Transposer l'attractivité du site Tunisie dans le domaine industriel au secteur financier
Sur ce plan, la crise financière internationale n’a, à aucun moment, remis en doute nos choix et nos convictions en matière d’ouverture sur l’extérieure et l’orientation vers cet objectif.
Au contraire, elle nous a édifiés sur le degré d’attractivité du site Tunisie notamment dans le domaine industriel et manufacturier; attractivité que nous désirons transposer au domaine financier pour que notre pays s’érige en une véritable Plaque tournante pour ceux qui décident d’accéder aux marchés de l’Europe, de l’Afrique et du Moyen Orient.
Déjà son attractivité commence à s‘affirmer en tant que destination privilégiée pour l’implantation d’institutions financières régionales comme en témoigne la présence, depuis 2003, de la Banque Africaine de Développement et des représentations de la Banque Mondiale et de la Banque Européenne d’Investissement.
Dans le même cadre, elle a été choisie, également, pour abriter le siège de la Banque Maghrébine pour l’Investissement et le Commerce Extérieur.
S’il reste encore du chemin à faire, notre progression est indéniable.

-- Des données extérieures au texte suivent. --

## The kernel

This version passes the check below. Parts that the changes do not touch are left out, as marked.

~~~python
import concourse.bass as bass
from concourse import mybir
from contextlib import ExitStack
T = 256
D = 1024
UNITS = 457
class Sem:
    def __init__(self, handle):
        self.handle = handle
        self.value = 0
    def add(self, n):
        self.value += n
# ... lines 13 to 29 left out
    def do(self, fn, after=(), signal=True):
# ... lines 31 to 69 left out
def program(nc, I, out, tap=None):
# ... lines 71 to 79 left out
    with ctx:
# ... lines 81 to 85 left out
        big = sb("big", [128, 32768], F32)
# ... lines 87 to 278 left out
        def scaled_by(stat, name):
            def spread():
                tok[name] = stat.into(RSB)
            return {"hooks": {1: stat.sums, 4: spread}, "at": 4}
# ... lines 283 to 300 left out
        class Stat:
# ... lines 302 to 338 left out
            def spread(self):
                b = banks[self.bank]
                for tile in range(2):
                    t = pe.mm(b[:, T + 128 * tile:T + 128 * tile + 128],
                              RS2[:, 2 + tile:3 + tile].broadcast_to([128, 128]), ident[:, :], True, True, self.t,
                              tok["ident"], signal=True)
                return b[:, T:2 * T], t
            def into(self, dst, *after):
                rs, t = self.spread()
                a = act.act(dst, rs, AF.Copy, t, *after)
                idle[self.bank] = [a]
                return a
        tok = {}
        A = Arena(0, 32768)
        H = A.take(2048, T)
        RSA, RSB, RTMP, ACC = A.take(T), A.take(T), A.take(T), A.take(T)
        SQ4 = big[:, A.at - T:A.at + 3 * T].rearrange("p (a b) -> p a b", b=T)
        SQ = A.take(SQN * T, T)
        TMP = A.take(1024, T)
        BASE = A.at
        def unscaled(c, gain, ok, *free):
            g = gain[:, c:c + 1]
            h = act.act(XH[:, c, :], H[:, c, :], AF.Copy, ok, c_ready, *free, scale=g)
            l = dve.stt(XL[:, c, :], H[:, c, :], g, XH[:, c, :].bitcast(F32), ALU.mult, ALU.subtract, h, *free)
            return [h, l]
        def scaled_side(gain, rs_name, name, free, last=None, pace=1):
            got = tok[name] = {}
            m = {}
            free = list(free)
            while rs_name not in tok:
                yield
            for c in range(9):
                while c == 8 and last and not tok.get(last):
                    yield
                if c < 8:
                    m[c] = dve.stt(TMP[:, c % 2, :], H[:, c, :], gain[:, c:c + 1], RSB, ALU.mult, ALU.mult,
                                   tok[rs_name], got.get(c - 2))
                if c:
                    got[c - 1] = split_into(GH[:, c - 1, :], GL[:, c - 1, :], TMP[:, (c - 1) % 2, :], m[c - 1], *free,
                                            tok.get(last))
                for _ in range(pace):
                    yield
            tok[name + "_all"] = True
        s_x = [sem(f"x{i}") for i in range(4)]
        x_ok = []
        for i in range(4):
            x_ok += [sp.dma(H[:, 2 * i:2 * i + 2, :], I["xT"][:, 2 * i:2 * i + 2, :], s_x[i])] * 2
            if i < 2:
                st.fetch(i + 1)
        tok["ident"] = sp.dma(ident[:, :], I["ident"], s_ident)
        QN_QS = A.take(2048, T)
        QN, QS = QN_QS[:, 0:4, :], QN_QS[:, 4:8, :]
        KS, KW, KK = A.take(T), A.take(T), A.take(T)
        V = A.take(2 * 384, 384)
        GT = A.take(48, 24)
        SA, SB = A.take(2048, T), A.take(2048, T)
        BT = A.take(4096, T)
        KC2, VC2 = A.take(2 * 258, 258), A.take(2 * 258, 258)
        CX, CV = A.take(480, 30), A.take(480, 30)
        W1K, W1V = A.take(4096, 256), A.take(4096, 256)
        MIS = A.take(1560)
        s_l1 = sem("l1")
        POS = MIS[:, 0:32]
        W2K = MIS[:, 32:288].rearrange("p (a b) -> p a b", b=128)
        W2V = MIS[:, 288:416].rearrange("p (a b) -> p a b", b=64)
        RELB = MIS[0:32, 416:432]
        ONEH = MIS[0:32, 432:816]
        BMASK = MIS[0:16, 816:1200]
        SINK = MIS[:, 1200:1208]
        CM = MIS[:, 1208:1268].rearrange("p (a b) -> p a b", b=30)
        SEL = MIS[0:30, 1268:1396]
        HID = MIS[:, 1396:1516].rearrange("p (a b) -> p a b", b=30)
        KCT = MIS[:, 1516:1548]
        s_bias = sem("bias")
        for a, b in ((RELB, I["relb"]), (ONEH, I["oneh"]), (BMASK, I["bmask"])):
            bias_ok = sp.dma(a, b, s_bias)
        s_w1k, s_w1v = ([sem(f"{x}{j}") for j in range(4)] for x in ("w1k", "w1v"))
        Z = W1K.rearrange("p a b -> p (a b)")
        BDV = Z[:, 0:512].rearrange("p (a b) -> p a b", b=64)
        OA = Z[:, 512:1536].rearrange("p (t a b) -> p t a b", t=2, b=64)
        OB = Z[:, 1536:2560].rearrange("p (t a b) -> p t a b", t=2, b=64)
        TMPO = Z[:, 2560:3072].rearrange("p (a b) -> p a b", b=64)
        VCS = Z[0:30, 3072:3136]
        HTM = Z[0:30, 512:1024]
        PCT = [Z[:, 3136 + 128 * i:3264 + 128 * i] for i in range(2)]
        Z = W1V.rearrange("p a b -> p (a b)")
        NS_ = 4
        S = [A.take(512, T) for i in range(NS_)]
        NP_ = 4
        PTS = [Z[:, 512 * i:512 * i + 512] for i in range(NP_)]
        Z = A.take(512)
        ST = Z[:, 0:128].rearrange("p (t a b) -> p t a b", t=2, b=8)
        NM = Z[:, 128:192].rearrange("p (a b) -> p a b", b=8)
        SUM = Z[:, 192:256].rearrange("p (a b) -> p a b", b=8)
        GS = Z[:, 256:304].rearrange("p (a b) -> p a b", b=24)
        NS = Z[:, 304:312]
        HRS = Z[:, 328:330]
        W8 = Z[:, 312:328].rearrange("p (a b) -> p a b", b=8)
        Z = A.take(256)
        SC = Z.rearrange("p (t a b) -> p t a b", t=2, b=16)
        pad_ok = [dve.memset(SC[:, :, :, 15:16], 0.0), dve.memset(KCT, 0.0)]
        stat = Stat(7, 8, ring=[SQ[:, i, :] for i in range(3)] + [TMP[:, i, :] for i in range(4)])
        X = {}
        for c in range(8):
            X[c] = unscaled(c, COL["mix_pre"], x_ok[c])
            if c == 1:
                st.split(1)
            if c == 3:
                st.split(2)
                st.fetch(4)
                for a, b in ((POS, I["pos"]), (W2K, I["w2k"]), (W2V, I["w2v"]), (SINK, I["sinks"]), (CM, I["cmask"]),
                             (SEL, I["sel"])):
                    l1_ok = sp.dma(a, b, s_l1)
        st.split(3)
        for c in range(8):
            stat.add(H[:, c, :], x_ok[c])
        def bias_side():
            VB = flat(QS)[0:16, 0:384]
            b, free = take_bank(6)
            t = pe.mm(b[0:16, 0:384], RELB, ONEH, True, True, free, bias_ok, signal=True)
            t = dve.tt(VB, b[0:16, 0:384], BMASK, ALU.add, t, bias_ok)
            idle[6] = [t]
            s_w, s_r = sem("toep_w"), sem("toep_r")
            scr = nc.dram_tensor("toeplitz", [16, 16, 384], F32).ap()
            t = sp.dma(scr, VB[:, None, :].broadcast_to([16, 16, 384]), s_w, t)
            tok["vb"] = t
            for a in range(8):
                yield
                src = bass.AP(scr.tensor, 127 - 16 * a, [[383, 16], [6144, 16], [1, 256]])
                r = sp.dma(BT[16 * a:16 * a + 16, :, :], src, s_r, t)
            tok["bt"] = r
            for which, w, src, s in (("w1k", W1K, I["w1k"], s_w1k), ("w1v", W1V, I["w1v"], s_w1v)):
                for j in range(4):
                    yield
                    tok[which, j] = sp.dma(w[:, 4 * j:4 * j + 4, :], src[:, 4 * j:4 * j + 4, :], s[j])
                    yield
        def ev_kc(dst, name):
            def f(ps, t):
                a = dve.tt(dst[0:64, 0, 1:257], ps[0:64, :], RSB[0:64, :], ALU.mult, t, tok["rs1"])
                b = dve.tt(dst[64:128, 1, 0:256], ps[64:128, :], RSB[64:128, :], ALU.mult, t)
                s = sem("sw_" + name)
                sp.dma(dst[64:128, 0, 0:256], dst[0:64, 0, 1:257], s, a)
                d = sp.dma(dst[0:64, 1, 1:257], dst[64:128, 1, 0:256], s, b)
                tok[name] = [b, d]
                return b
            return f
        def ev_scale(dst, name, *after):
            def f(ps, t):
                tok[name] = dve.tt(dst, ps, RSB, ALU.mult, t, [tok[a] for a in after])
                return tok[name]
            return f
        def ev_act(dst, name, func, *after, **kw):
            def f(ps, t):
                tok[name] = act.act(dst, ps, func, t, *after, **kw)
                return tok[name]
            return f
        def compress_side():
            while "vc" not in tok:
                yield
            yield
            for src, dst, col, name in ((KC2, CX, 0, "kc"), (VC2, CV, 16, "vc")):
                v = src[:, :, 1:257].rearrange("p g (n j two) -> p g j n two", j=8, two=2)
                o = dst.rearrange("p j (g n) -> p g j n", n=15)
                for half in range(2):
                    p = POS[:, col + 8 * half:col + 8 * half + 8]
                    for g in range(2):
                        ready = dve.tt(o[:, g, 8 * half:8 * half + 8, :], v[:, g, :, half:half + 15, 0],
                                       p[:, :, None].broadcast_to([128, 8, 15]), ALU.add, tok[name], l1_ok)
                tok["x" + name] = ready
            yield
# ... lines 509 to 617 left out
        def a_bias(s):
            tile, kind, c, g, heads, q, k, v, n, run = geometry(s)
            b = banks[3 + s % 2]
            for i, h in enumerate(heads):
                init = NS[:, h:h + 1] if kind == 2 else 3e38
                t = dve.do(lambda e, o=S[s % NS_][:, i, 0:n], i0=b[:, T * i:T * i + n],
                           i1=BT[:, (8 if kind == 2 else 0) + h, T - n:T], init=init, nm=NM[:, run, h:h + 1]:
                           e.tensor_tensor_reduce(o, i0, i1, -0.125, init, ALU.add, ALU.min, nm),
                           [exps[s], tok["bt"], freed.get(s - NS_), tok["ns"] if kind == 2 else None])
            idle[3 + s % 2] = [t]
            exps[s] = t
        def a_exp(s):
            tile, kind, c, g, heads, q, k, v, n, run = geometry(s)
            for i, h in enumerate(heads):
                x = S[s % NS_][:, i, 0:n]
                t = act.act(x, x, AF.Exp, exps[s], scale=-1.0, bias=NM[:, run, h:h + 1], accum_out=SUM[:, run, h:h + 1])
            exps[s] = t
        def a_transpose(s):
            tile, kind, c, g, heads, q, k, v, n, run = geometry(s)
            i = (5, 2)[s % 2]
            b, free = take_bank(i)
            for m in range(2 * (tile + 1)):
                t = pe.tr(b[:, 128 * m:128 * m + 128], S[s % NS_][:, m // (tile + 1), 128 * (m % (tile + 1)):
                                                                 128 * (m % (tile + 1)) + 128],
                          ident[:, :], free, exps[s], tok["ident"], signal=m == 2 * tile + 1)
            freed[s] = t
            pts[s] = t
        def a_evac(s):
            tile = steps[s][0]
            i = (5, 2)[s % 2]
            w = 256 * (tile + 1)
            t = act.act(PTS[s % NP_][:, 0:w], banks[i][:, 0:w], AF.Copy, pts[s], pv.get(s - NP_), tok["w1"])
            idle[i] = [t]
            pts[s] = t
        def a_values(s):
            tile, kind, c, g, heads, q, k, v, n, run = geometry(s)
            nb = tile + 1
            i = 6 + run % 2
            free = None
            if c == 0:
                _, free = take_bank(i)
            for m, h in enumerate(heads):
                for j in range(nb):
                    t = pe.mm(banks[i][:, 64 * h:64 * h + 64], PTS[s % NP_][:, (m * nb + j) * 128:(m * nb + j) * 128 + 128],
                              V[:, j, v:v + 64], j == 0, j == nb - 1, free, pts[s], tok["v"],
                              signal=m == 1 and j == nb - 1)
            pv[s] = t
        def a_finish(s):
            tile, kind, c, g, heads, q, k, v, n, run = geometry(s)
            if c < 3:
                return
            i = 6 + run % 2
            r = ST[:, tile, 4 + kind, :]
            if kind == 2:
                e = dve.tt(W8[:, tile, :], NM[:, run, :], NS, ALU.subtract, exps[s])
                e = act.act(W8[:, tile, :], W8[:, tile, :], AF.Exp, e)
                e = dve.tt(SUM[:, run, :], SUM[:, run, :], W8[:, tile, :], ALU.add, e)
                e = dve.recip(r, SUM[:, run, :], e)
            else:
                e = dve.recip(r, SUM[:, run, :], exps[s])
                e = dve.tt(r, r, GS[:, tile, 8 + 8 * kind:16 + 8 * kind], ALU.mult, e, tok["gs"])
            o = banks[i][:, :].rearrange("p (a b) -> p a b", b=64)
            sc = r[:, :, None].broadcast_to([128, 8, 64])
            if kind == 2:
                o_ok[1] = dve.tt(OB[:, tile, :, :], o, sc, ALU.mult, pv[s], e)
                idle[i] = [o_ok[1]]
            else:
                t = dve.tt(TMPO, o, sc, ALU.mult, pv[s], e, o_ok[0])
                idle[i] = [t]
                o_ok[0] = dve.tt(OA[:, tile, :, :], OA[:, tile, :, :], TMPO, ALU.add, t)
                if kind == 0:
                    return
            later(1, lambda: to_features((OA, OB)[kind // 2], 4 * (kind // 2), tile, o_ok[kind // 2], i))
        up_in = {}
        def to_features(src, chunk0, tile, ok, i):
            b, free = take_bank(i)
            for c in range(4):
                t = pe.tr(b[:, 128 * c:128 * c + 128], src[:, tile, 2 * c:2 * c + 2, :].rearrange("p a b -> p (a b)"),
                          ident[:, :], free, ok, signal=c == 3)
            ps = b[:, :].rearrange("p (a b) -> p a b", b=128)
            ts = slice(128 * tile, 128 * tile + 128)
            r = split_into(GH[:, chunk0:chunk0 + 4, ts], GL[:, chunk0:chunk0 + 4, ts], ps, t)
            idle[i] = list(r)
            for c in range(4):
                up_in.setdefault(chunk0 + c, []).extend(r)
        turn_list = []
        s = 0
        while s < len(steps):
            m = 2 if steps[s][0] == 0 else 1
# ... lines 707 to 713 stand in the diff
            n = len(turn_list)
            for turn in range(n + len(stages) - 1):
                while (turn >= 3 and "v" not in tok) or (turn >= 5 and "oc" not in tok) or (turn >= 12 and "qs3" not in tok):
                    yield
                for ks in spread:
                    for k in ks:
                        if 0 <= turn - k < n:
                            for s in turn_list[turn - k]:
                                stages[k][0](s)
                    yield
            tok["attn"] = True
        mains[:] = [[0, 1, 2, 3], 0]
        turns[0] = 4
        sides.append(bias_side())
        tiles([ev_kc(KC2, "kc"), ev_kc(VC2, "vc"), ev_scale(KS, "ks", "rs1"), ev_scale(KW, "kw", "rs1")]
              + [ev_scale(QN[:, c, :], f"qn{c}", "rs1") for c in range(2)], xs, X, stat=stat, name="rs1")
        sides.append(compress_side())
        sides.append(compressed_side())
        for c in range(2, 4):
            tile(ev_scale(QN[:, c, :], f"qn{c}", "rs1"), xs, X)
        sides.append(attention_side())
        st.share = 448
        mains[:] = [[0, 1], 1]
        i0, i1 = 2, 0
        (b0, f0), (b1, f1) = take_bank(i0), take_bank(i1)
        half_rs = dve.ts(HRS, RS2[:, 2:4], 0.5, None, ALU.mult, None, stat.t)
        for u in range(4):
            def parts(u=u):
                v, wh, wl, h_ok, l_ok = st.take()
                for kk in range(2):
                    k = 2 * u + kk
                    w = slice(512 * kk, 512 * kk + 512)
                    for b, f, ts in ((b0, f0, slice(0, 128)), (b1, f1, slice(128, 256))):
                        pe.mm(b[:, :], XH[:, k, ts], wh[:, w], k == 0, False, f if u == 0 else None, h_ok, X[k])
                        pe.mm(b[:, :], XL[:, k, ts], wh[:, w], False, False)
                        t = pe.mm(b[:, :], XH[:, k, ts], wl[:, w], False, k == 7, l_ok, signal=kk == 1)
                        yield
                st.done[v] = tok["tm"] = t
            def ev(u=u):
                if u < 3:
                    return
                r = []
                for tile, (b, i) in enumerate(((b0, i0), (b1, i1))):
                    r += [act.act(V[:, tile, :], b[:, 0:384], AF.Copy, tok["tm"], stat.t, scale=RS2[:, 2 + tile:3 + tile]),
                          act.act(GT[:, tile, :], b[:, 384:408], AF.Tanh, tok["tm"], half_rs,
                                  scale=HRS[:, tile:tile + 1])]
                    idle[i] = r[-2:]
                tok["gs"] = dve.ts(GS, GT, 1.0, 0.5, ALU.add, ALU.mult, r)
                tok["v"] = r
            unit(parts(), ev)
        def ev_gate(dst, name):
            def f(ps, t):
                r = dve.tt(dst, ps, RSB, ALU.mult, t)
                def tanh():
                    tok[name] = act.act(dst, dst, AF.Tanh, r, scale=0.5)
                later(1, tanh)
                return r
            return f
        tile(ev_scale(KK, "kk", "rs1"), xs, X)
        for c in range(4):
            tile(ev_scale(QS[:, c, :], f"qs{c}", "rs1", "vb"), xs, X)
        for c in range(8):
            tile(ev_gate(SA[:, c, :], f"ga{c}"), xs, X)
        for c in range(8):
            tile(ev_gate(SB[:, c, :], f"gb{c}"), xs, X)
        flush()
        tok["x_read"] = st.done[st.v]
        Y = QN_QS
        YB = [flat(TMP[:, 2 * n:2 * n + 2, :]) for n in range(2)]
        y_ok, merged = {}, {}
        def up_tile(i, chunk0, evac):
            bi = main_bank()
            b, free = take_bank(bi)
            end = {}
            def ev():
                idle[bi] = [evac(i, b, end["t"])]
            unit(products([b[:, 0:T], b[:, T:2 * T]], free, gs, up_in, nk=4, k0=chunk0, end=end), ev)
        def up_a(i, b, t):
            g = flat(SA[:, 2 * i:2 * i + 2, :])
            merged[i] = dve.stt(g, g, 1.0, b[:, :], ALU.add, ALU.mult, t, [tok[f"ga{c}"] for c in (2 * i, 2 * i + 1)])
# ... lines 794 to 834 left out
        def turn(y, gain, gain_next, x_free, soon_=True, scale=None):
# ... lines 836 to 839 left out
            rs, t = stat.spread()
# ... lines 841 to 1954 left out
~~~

En témoignent les dernières distinctions obtenues par la Tunisie auprès des instances ou agences internationales tel le Forum de Davos sur la compétitivité économique ou encore le maintien de la notation du risque souverain de la Tunisie par les agences de rating dans un contexte économique international des plus troubles.
Ces témoignages nous réconfortent dans nos choix et nous incite à fournir plus d’efforts afin de préserver et de consolider nos acquis.
L’insertion de la Tunisie dans l’espace Euro méditerranéen, un espace qui lui est naturel de par son histoire et les liens économiques tissés avec les pays de la région, doit être multi-canal englobant tous les secteurs économiques y compris le secteur financier.
D’ailleurs, le cadre Euromed nous invite à identifier davantage de domaines de coopération avec nos partenaires et la place de Tunis pourrait, dans ce cadre, constituer une véritable passerelle et un lieu privilégié pour les échanges financiers pour une meilleure intégration financière entre les deux rives.
Taoufik Baccar
Gouverneur de la Banque Centrale de Tunisie
* Allocution d’ouverture de Monsieur Taoufik Baccar, Gouverneur de la Banque Centrale de Tunisie, du 12ème édition du Forum international, de l’Economiste Maghrébin.